Dix ans après le référendum, le Brexit continue d’être analysé principalement à travers le prisme des performances économiques. Cette approche conduit souvent à attribuer au seul Brexit des difficultés qui relèvent aussi de l’absence de stratégie des gouvernements britanniques. Elle repose également sur une vision parfois idéalisée d’une Union européenne pourtant confrontée à ses propres fragilités.

Surtout, elle tend à réduire un choix politique majeur à une simple question comptable. Or le référendum de 2016 portait autant sur la souveraineté que sur l’économie.

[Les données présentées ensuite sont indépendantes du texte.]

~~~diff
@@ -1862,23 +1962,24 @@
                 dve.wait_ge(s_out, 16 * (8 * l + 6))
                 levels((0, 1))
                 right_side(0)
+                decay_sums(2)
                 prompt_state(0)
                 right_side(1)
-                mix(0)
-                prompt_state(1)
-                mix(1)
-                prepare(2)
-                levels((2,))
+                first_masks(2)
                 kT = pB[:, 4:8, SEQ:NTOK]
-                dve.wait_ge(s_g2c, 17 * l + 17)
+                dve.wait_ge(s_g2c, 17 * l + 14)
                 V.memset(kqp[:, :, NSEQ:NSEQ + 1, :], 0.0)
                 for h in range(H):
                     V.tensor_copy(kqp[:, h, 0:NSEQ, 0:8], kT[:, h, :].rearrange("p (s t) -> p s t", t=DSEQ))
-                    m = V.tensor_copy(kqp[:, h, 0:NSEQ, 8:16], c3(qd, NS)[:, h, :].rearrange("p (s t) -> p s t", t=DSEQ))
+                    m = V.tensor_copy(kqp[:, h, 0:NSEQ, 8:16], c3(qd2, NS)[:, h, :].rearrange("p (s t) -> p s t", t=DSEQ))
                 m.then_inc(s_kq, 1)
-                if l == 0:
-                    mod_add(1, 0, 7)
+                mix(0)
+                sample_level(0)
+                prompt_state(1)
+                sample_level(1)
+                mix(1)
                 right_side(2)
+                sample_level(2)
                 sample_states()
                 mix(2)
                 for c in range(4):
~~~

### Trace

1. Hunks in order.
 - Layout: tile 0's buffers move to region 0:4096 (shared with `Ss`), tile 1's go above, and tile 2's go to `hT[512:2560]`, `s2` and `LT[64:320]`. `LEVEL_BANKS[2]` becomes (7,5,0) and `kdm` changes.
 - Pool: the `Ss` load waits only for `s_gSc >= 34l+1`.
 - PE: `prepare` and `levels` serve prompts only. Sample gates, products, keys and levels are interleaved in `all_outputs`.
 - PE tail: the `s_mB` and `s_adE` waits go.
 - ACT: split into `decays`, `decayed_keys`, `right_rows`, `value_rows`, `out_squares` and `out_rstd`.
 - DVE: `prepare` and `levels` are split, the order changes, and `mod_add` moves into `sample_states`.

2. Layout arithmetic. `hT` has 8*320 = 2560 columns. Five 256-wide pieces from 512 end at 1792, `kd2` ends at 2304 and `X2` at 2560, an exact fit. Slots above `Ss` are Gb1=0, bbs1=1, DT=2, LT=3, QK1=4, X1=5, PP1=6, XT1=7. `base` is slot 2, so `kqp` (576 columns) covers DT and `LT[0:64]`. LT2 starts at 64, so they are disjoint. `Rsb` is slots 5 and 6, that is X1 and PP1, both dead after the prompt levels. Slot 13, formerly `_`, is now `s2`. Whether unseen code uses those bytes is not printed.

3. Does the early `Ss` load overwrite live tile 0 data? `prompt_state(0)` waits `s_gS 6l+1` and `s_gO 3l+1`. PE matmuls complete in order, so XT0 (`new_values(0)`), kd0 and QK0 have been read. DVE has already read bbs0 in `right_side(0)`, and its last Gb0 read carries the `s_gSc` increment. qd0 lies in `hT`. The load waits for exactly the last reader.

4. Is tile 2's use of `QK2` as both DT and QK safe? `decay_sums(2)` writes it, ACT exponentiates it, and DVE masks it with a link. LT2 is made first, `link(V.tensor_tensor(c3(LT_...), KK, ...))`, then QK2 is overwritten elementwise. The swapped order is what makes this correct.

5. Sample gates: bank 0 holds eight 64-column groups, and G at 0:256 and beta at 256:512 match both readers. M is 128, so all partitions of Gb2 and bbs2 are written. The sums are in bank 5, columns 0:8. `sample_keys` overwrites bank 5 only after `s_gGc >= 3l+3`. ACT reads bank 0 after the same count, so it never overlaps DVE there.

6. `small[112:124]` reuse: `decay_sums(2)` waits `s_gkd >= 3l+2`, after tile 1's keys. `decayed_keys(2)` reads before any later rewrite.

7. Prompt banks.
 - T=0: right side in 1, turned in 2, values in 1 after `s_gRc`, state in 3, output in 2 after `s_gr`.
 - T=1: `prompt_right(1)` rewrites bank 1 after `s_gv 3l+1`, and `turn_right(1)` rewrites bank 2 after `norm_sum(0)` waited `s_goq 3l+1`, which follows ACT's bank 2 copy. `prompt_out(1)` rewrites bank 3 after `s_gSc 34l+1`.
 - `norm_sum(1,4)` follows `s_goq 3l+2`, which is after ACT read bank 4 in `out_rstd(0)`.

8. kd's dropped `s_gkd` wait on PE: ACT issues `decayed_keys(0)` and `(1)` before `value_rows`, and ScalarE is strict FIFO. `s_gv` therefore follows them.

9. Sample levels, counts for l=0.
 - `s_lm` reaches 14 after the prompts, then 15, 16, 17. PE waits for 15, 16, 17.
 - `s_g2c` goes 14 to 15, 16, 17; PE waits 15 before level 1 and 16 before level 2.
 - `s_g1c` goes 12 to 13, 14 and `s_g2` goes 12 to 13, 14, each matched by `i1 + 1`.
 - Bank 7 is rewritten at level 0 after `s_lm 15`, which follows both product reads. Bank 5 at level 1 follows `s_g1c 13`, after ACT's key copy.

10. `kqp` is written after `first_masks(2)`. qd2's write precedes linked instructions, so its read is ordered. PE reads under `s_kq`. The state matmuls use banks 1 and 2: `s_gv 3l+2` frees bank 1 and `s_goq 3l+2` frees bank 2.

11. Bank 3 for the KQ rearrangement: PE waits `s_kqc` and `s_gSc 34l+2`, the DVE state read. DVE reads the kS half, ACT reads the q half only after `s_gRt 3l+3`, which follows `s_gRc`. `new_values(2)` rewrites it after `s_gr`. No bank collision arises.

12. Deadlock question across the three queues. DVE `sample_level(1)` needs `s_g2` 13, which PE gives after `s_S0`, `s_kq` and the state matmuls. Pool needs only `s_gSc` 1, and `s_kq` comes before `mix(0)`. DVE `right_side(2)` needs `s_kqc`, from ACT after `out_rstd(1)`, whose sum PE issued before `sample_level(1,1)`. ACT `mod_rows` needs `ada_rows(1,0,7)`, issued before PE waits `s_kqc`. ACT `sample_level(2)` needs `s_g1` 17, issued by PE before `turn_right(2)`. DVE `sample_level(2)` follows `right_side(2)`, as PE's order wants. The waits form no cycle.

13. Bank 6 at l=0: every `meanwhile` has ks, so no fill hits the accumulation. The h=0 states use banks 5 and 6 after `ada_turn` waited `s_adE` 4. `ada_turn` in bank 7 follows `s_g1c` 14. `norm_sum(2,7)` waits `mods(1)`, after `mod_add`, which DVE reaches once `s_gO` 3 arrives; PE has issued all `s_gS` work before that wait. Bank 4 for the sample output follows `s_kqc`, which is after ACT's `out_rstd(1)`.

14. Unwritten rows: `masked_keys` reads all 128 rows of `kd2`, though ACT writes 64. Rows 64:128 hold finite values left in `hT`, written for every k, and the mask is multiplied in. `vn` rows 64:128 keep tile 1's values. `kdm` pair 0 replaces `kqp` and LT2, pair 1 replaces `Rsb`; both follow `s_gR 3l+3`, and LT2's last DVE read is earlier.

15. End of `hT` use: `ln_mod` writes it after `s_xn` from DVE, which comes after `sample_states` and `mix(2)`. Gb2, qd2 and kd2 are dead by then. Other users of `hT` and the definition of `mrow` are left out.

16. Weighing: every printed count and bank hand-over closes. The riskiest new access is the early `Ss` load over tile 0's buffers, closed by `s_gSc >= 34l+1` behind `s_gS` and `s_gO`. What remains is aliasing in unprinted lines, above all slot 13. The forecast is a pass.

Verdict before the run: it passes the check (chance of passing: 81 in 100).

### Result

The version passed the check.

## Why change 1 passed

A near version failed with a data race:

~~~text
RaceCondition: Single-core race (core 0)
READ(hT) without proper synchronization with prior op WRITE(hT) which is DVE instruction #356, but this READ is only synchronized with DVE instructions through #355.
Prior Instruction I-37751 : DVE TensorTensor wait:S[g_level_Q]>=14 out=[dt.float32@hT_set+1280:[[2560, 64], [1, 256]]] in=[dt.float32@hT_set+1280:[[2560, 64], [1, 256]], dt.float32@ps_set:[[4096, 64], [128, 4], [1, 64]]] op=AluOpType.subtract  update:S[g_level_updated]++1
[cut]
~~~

Les difficultés actuelles du Royaume-Uni ne démontrent pas nécessairement qu’il fallait rester dans l’Union européenne ; elles montrent avant tout qu’une transformation de cette ampleur exigeait une gouvernance plus cohérente et plus ambitieuse.

Le débat autour du Brexit révèle ainsi une fracture persistante entre les élites technocratiques et une partie des opinions publiques occidentales. À mesure que les indicateurs économiques deviennent le principal critère d’évaluation des choix collectifs, une question demeure ouverte : une nation doit-elle mesurer sa liberté politique uniquement à l’aune de quelques points de PIB ?

Pour en savoir plus

Pour approfondir les débats autour du Brexit, de la souveraineté nationale et des tensions entre démocratie et technocratie, plusieurs ouvrages offrent des perspectives complémentaires.

The Road to Somewhere — David Goodhart
Une analyse devenue classique de la fracture entre les élites mobiles et les populations attachées à leur territoire, souvent mobilisée pour comprendre le vote Brexit.

Values, Voice and Virtue — Matthew Goodwin
L’auteur revient sur les transformations politiques du Royaume-Uni et sur les motivations profondes des électeurs favorables à la sortie de l’Union européenne.

Brexit and Business — Sarah Hall
Un ouvrage utile pour comprendre les arguments économiques avancés par les universitaires qui soulignent les coûts du Brexit pour les entreprises britanniques.

Buying Time: The Delayed Crisis of Democratic Capitalism — Wolfgang Streeck
Une réflexion plus large sur les tensions entre gouvernance technocratique, marchés et souveraineté démocratique dans les pays occidentaux.

The European Union: A Citizen’s Guide — Christopher Bickerton
Une présentation accessible du fonctionnement de l’Union européenne, accompagnée d’une réflexion critique sur ses évolutions institutionnelles.